Saturday, April 18, 2009

Snow, Orhan Pamuk (read September 2008)

I finished reading this novel near Christmas 2008. It had a profound, sad effect on me. The atmosphere of poverty, political and social disillusionment, and melancholy permeates the text at every level. Even the sequences of joy in which Ka (protagonist) is having a poetic inspiration or making love to Ipek have a tone of sadness - as if the joyful moment is real, but fleeting, unable to gain a mooring in the otherwise impoverished world of Kars. I almost couldn't finish reading the book. Not for the joylessness but, rather, for the sluggish plot through the middle - this is a personal thing for me and probably doesn't reflect poorly on the text overall. The final 100 pages, however, pick up and bring the story to an unsurprising conclusion - in fact, the tenor of the novel is like a constant, distant drum beating the demise of the characters and their relationships.
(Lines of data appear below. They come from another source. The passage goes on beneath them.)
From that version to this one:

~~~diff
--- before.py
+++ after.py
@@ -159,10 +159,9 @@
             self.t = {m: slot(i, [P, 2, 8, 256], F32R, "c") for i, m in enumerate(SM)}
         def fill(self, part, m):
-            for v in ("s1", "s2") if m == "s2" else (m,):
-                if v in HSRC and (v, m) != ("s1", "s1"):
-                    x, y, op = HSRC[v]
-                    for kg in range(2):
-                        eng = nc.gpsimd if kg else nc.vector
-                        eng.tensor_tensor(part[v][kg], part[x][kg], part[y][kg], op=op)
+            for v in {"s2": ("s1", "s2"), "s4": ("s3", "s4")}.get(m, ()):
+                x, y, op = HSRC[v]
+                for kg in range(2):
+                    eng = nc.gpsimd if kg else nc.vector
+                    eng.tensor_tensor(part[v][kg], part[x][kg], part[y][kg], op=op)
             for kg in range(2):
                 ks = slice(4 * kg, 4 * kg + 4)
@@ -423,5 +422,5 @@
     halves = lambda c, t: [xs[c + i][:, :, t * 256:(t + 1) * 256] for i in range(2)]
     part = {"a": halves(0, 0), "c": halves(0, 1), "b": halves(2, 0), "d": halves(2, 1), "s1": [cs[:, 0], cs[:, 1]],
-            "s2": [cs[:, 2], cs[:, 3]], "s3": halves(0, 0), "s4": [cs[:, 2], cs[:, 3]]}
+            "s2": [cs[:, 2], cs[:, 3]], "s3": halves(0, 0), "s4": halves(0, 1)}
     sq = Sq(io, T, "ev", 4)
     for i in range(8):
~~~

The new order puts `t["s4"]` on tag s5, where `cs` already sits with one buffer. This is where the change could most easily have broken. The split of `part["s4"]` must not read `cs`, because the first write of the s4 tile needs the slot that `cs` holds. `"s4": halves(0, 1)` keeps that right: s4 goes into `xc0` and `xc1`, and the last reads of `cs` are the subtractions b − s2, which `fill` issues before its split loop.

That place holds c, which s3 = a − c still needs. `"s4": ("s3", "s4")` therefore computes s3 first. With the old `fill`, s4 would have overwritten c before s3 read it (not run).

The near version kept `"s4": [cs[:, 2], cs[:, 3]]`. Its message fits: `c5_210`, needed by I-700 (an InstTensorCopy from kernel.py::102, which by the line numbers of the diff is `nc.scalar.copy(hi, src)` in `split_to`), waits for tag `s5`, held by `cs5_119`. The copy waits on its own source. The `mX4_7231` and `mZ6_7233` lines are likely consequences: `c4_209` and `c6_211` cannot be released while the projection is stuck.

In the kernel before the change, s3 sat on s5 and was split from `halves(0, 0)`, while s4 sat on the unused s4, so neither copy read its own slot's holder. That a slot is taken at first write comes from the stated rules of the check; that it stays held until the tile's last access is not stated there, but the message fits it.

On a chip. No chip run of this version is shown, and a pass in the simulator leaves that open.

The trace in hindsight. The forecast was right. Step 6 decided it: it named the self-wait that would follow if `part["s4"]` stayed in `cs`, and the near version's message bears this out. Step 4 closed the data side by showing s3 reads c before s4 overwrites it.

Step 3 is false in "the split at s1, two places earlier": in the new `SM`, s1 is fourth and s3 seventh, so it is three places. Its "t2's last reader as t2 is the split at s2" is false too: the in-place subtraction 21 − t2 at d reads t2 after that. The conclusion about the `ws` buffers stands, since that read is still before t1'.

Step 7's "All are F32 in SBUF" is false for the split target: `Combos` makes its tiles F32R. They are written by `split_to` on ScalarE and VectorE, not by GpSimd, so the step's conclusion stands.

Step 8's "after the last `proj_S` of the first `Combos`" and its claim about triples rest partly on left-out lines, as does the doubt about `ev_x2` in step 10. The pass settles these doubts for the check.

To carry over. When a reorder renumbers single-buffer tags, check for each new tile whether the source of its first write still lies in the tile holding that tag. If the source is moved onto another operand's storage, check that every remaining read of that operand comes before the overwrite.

In reflection, the three day story is a miniature of the social-political and philosophical tug of war that exists in the westernized Turkish Islamic world, with Kars existing as a focal point for the dialogue between the unseen, oft cited western democracies, fundamental Islam and the nationalist Turkish movement. For me, not familiar with this world and having never visited Turkey, it was a valuable learning experience.